§ **WORK TO BE COMPLETED**:
Pull every line from the records that has the word "bhqk" in it.

§ **Saved entries**:
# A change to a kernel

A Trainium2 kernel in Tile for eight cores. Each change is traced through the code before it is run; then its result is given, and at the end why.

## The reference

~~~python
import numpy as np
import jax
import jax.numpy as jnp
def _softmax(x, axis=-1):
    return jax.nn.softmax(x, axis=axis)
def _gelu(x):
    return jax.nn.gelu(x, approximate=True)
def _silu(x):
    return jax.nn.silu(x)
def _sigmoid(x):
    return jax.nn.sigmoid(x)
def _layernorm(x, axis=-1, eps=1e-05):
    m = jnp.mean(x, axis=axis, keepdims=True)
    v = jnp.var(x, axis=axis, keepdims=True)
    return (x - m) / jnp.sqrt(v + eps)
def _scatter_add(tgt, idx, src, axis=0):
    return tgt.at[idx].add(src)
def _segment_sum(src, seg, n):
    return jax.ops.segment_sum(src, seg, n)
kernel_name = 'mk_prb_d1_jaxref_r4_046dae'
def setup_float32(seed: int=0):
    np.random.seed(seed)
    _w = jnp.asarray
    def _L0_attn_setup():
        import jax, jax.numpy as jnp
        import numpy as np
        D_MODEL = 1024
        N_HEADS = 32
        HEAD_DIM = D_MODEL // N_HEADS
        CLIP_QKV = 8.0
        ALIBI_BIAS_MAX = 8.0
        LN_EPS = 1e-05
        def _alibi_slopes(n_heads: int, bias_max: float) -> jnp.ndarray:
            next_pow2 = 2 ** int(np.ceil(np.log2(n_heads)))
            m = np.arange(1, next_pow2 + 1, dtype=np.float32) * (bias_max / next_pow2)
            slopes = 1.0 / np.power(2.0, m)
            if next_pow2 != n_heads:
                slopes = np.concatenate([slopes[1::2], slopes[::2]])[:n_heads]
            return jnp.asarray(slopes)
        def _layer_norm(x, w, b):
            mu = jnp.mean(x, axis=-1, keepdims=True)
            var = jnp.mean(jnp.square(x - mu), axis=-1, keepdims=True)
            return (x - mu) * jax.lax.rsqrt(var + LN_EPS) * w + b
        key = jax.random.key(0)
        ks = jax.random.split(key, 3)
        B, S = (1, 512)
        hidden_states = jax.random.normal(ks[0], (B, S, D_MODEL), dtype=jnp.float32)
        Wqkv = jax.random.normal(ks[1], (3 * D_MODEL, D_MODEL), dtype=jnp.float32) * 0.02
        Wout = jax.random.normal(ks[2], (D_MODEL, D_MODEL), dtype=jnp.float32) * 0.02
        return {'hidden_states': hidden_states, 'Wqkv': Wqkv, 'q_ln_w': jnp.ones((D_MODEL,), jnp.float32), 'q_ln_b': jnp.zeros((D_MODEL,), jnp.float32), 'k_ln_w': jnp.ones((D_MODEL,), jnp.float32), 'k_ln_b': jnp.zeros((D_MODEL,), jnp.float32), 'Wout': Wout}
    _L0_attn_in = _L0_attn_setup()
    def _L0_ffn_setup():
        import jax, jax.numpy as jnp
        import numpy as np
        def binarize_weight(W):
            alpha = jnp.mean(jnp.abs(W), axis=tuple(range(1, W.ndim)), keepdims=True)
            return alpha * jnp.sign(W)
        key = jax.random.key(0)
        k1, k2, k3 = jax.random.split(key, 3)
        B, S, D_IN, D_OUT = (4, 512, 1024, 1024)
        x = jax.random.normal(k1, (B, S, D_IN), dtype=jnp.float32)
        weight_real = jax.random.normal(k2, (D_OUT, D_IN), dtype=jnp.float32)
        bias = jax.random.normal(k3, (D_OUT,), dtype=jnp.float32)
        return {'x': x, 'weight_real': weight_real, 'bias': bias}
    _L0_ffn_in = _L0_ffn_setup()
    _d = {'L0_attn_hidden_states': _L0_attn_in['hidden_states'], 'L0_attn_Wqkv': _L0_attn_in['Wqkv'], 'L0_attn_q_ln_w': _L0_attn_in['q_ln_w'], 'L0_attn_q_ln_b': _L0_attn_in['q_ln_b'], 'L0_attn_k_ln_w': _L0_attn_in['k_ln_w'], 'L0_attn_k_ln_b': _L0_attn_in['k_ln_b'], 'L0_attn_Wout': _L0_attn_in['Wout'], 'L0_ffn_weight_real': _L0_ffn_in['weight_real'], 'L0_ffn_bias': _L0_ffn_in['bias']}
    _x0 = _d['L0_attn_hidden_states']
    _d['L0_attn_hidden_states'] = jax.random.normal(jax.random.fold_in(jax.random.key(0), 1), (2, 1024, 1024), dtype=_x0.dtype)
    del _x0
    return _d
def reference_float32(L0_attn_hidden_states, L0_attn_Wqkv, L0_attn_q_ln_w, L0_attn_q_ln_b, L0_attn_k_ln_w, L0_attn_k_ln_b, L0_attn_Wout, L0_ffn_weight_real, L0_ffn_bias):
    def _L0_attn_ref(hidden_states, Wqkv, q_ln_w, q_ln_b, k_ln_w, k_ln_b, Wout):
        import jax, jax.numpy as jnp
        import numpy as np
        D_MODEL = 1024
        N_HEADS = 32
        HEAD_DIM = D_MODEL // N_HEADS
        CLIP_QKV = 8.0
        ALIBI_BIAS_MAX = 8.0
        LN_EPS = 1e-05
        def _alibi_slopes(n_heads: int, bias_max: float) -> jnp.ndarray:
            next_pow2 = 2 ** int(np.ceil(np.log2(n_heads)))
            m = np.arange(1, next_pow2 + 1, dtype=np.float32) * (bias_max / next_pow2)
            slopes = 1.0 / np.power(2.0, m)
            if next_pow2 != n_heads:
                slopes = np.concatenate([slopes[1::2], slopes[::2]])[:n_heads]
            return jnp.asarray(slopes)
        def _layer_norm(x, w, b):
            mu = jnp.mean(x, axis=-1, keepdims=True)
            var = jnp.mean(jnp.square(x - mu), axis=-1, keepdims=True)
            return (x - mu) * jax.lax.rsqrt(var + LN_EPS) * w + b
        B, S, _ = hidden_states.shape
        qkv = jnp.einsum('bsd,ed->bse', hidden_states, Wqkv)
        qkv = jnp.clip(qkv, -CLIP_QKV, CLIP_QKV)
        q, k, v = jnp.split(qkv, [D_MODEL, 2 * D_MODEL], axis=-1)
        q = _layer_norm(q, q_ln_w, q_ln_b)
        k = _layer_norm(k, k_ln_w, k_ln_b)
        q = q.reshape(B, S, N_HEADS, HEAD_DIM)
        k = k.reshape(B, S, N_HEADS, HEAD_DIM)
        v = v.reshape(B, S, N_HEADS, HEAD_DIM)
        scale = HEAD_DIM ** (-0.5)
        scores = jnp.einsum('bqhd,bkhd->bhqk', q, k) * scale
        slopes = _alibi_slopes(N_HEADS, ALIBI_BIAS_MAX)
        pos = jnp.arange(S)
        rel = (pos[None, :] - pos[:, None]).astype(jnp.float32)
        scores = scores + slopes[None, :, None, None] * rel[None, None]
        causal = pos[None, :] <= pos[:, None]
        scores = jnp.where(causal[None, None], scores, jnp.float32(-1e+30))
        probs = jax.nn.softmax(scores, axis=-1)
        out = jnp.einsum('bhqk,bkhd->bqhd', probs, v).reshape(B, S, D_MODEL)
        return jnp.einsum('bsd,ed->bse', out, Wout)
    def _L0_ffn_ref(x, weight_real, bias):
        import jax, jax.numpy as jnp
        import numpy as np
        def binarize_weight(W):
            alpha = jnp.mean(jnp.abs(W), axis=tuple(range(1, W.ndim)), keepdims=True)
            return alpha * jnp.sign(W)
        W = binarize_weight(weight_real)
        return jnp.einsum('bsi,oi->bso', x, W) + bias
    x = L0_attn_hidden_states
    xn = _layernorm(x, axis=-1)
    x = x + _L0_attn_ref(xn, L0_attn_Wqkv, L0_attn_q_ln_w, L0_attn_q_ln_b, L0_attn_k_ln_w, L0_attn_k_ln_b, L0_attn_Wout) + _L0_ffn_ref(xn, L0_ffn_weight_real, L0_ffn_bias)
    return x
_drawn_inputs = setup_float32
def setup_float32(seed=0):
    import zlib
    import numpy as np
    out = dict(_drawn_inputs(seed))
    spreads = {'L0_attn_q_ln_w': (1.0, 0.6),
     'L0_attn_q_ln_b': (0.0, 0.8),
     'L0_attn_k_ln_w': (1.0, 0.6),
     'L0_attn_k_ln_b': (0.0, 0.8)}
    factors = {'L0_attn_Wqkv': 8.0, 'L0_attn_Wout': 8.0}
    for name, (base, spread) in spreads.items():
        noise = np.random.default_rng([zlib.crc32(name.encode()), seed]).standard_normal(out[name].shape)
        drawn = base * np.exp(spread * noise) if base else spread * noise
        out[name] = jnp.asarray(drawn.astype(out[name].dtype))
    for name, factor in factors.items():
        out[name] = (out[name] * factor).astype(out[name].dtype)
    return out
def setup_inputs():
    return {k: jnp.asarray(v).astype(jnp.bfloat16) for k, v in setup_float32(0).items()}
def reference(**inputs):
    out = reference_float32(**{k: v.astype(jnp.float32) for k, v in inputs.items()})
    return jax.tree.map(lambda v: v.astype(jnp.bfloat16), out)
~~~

§ **ANSWER SECTION**:
        scores = jnp.einsum('bqhd,bkhd->bhqk', q, k) * scale
        out = jnp.einsum('bhqk,bkhd->bqhd', probs, v).reshape(B, S, D_MODEL)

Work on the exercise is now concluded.